Multiparametric flow cytometric analysis
Peripheral blood (200µL) from convalescent patients with COVID-19 was added into a tube and 2 mL of red-cell lysis buffer was added and incubated for 10 minutes. After lysis, the sample was washed twice with PBS containing 1% FBS. Immune cells were surface-stained with fluorochrome-conjugated antibodies. The samples were incubated with antibodies for 15 minutes at 4 °C. Cells were resuspended in PBS and washed at 400 g for 6 minutes. The specimens were immediately valuated by flow cytometry.
For cytotoxic molecule detection, we isolated peripheral blood mononuclear cells (PBMCs) from heparinized blood by Ficoll-Hypaque gradient centrifugation (Pharmacia, Uppsala, Sweden). For surface staining, PBMCs were washed twice with PBS containing 1% FBS and stained with fluorochrome-conjugated antibodies. Intracellular staining for granzyme B (GZMB) and perforin was performed after cell fixation and permeabilization (eBioscience), and then intracellular proteins were labeled with the corresponding antibodies conjugated with fluorescent molecules according to the manufacturer’s instructions.
A list of the antibodies used is provided in Supplementary Table 1, and the gating strategy is presented in Supplementary Fig. 1. Flow cytometry was performed using a BD LSRFortessa X-20 (BD Biosciences), and data were analyzed with FlowJo V10 software.

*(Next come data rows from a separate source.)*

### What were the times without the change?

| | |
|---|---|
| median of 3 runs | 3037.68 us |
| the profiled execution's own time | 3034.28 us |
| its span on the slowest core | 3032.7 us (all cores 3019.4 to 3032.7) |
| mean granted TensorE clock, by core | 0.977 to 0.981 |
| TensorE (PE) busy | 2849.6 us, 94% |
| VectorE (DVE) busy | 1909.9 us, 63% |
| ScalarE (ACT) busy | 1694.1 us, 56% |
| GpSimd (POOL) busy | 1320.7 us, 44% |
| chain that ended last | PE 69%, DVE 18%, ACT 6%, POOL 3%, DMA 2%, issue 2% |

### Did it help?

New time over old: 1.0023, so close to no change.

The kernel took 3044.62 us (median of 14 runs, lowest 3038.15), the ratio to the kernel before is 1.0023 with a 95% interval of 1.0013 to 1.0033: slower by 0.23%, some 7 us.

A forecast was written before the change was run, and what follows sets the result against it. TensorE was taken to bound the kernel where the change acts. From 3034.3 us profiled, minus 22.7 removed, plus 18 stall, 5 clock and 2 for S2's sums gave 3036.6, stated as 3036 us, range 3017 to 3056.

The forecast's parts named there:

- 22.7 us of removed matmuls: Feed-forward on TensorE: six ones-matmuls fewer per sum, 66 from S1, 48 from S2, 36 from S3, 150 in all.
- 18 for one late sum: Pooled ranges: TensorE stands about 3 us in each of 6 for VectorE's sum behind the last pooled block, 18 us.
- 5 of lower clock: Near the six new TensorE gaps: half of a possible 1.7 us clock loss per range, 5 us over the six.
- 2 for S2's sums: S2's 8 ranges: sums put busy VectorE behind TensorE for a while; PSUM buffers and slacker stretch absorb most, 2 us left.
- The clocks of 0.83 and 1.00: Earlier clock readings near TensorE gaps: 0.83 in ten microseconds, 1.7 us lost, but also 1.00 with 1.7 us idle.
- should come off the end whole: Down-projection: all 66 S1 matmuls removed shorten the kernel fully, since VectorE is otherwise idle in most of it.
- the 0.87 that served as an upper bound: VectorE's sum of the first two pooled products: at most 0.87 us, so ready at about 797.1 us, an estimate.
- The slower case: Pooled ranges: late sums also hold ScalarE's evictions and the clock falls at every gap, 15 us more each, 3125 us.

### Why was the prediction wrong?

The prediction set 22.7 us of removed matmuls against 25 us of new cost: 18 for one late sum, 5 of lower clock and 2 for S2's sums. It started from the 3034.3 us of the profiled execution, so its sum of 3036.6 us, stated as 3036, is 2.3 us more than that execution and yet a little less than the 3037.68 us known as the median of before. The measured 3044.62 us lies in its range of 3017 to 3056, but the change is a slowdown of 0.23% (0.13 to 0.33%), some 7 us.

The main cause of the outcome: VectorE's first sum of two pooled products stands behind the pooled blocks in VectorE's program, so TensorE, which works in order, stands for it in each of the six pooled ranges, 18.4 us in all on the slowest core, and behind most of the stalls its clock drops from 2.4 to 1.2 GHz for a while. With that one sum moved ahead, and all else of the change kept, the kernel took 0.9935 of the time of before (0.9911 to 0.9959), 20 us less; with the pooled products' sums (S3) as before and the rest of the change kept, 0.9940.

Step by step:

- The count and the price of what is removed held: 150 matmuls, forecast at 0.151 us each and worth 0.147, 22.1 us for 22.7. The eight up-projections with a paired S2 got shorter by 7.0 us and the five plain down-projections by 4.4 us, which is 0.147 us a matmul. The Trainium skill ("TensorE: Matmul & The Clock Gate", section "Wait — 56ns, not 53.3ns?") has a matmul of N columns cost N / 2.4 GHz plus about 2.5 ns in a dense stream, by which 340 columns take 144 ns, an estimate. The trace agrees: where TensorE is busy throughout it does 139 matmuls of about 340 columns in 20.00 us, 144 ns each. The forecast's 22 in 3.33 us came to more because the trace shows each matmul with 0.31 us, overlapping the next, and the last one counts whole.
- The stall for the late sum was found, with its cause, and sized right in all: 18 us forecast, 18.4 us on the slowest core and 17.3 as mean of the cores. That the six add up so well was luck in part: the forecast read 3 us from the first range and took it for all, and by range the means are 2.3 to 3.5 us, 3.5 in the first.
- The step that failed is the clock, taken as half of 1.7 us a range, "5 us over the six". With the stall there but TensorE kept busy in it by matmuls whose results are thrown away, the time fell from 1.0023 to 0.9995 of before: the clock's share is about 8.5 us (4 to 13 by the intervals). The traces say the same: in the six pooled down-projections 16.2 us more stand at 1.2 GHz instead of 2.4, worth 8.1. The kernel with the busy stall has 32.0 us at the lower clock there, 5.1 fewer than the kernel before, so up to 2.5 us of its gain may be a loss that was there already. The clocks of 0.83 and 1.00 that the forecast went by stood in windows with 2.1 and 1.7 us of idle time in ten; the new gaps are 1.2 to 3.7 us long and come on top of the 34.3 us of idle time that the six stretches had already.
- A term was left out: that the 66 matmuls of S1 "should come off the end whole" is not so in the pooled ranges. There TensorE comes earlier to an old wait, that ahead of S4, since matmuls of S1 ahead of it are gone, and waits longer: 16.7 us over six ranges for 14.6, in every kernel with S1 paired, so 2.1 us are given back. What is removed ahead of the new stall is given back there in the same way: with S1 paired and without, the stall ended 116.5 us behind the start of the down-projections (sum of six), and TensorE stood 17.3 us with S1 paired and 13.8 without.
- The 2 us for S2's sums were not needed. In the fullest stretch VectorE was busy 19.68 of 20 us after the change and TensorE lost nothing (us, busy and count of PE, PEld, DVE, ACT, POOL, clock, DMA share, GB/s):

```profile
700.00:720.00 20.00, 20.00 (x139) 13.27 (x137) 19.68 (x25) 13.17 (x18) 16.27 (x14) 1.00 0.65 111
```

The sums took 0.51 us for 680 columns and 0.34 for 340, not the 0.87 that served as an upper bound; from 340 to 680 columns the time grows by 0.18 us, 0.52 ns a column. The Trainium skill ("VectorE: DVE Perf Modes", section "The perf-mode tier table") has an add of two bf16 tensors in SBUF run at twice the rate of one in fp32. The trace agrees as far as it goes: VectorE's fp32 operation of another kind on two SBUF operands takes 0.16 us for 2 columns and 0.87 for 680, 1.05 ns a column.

Cytokine production assays
PBMCs were cultured in RPMI1640 supplemented with 10% FBS, and cytokine production assays were performed after lymphocytes were stimulated with polymethyl acrylate (PMA, 50 ng/mL) and ionomycin (1 μM) in the presence of Golgi-Stop. After 5 hours at 37 °C, the cells were stained with fluorochrome associated antibodies specific for surface molecules; next, the cells underwent fixation and permeabilization for intracellular staining with antibodies specific for the following intracellular proteins: IL-2, IL-4, IL-17A, IFN-γ and TNF-α.
Statistical analysis
The Shapiro-Wilk test was used to evaluate the distribution of variance. Continuous variables with normally and nonnormally distributed data were assessed using unpaired two-tailed Student’s t tests or Mann-Whitney U test, respectively. The Fisher’s exact test was applied to examine categorical variables. Spearman’s rank coefficient was used to determine correlations between two variables. Multivariate logistic regression analyses were performed to identify the independent predictive factors of residual lesions. The final model was determined using stepwise logistic regression, with significance level for selection set at p = 0.05. The optimum cut-off values were defined based on their maximum Youden index (sensitivity+ specificity-1). All tests were 2-sided, and significance levels were set to p < 0.05 (*), p < 0.01 (**), p < 0.001 (***), p < 0.0001 (****) and ns means not significant. All statistical data were analyzed using SPSS version 25.0 Statistical Software (Chicago, IL, USA), GraphPad Prism 8 software (GraphPad Software, La Jolla, California) or R software Version 4.0.2 (Institute for Statistics and Mathematics, Vienna, Austria).
ACKNOWLEDGMENTS
We would like to thank all participating patients for their support and cooperation as well as our colleagues from Imaging Department of Union hospital. This work was supported by funds from the Key Special Project of Ministry of Science and Technology, China (No.2020YFC0845700), Scientific Research Projects of Chinese Academy of Engineering (NO.2020-KYGG-01-07) and Fundamental Research Funds for the Central Universities (NO.2020kfyXGYJ029).